Lemma 29.33.2. Let $a : X \to S$ and $b : Y \to S$ be morphisms of schemes. Let $\mathcal{F}$ and $\mathcal{F}'$ be quasi-coherent $\mathcal{O}_ X$-modules. Let $D : \mathcal{F} \to \mathcal{F}'$ be a differential operator of order $k$ on $X/S$. Let $\mathcal{G}$ be a quasi-coherent $\mathcal{O}_ Y$-module.

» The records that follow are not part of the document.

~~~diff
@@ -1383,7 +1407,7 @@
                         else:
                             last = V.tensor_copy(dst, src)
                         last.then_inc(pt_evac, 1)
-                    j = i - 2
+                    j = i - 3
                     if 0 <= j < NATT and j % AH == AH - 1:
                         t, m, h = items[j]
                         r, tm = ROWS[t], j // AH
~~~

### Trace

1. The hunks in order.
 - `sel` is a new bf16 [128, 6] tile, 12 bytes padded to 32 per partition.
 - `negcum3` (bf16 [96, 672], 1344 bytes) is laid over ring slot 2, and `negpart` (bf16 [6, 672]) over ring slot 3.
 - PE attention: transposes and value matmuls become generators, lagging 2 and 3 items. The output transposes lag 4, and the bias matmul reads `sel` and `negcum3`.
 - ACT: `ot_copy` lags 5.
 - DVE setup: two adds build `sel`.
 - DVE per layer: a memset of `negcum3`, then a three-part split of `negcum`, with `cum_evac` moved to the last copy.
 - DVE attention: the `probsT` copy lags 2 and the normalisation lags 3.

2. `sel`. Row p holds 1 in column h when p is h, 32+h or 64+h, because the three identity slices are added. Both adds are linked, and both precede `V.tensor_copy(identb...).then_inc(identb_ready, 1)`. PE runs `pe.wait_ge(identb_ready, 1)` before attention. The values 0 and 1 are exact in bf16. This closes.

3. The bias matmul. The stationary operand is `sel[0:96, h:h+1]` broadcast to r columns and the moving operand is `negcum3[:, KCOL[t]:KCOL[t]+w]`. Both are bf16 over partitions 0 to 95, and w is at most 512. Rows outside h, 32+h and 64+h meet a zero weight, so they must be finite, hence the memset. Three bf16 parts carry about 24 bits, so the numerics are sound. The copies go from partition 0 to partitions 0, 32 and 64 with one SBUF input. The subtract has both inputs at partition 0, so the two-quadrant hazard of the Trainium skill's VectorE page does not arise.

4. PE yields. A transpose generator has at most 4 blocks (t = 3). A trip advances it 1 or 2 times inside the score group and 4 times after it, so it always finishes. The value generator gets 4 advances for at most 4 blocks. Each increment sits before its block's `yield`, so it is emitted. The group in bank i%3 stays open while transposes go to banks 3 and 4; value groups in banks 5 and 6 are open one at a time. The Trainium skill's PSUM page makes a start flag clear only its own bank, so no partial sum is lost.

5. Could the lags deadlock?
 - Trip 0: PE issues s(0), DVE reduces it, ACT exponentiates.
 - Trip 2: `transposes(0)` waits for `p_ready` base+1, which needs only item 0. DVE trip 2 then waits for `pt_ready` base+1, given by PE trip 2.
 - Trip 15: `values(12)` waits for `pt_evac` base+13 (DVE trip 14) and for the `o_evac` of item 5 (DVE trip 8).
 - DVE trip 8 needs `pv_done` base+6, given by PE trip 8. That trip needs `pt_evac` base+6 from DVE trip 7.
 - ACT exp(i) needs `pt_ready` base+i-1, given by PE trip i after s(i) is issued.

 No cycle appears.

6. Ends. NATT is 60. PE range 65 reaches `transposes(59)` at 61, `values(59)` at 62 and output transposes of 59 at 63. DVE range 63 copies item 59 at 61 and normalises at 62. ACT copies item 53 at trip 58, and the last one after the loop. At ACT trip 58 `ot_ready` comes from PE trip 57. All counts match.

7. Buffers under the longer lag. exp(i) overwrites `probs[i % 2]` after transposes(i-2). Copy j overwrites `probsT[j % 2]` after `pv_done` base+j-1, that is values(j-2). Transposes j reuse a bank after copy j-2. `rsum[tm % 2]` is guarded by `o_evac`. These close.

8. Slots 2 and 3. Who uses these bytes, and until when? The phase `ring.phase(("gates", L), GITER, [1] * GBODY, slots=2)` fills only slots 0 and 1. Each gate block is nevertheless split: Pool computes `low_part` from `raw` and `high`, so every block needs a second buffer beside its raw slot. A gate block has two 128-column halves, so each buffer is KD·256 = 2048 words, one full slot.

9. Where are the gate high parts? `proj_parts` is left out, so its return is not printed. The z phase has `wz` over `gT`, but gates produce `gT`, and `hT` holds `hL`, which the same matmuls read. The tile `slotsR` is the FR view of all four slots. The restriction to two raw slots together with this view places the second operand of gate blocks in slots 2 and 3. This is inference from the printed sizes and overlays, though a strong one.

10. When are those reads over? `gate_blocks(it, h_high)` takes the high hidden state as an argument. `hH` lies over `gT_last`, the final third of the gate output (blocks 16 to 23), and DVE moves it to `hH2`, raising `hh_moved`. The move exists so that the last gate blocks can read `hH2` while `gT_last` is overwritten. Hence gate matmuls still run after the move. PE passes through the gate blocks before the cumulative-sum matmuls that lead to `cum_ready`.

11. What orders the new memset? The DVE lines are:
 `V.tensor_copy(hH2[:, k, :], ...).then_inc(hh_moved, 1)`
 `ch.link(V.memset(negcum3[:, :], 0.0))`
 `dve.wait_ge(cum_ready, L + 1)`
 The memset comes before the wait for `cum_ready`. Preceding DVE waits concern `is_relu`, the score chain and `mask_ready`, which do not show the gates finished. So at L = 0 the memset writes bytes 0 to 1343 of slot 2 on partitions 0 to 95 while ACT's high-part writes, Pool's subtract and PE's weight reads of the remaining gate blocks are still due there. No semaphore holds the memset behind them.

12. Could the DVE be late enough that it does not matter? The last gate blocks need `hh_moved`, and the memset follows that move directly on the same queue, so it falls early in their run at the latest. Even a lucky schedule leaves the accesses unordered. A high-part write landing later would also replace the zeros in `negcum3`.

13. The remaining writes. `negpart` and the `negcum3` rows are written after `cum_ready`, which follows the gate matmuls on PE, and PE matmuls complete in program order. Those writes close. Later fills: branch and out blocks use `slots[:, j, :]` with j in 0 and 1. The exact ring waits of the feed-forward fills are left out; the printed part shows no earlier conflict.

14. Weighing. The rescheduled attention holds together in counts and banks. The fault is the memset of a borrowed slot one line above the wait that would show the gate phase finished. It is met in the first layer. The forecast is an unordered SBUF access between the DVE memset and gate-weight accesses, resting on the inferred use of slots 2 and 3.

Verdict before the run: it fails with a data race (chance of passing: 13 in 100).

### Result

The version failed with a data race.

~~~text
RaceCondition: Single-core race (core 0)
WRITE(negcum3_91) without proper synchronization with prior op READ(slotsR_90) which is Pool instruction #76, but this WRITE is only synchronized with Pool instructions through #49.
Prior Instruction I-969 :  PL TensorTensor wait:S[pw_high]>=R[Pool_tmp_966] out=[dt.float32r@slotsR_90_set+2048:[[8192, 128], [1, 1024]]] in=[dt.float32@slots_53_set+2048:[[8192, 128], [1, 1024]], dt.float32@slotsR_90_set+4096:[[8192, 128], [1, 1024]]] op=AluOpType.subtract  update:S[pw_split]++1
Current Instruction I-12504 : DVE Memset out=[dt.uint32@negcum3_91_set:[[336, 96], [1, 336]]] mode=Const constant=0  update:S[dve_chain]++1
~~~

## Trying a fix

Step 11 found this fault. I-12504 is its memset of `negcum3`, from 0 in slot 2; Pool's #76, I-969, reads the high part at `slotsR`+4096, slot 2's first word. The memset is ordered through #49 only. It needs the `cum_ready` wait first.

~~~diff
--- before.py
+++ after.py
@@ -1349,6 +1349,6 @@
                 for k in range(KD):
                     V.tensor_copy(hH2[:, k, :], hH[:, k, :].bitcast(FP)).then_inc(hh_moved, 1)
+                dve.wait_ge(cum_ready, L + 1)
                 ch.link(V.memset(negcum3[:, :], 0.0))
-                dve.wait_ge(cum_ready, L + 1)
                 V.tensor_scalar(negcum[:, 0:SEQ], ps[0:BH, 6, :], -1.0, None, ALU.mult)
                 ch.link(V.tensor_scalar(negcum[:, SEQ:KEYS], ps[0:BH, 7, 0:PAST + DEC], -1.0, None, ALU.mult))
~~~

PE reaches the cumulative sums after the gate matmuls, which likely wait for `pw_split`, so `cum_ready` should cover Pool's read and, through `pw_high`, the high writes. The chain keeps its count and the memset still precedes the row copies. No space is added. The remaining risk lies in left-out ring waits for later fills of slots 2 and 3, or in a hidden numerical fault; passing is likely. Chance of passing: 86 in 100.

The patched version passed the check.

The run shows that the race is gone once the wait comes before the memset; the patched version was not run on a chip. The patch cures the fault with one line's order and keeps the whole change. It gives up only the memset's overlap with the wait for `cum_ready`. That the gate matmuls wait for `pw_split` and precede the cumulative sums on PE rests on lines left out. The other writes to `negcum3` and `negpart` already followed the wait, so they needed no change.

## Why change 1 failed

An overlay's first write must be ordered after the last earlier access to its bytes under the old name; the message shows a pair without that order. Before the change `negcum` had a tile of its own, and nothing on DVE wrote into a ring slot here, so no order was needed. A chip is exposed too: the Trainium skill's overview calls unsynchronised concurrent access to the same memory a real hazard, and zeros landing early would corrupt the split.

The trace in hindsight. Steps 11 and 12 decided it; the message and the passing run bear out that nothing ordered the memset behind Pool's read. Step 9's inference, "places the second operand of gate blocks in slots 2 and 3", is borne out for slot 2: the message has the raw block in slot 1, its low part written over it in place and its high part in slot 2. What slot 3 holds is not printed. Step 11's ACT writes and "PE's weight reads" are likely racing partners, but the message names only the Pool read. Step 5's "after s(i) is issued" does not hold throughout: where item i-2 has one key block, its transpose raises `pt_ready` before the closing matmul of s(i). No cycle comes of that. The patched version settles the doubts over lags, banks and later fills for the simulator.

Then there is a unique differential operator

$D' : \text{pr}_1^*\mathcal{F} \otimes _{\mathcal{O}_{X \times _ S Y}} \text{pr}_2^*\mathcal{G} \longrightarrow \text{pr}_1^*\mathcal{F}' \otimes _{\mathcal{O}_{X \times _ S Y}} \text{pr}_2^*\mathcal{G}$

of order $k$ on $X \times _ S Y / Y$ such that $D'(s \otimes t) = D(s) \otimes t$ for local sections $s$ of $\mathcal{F}$ and $t$ of $\mathcal{G}$.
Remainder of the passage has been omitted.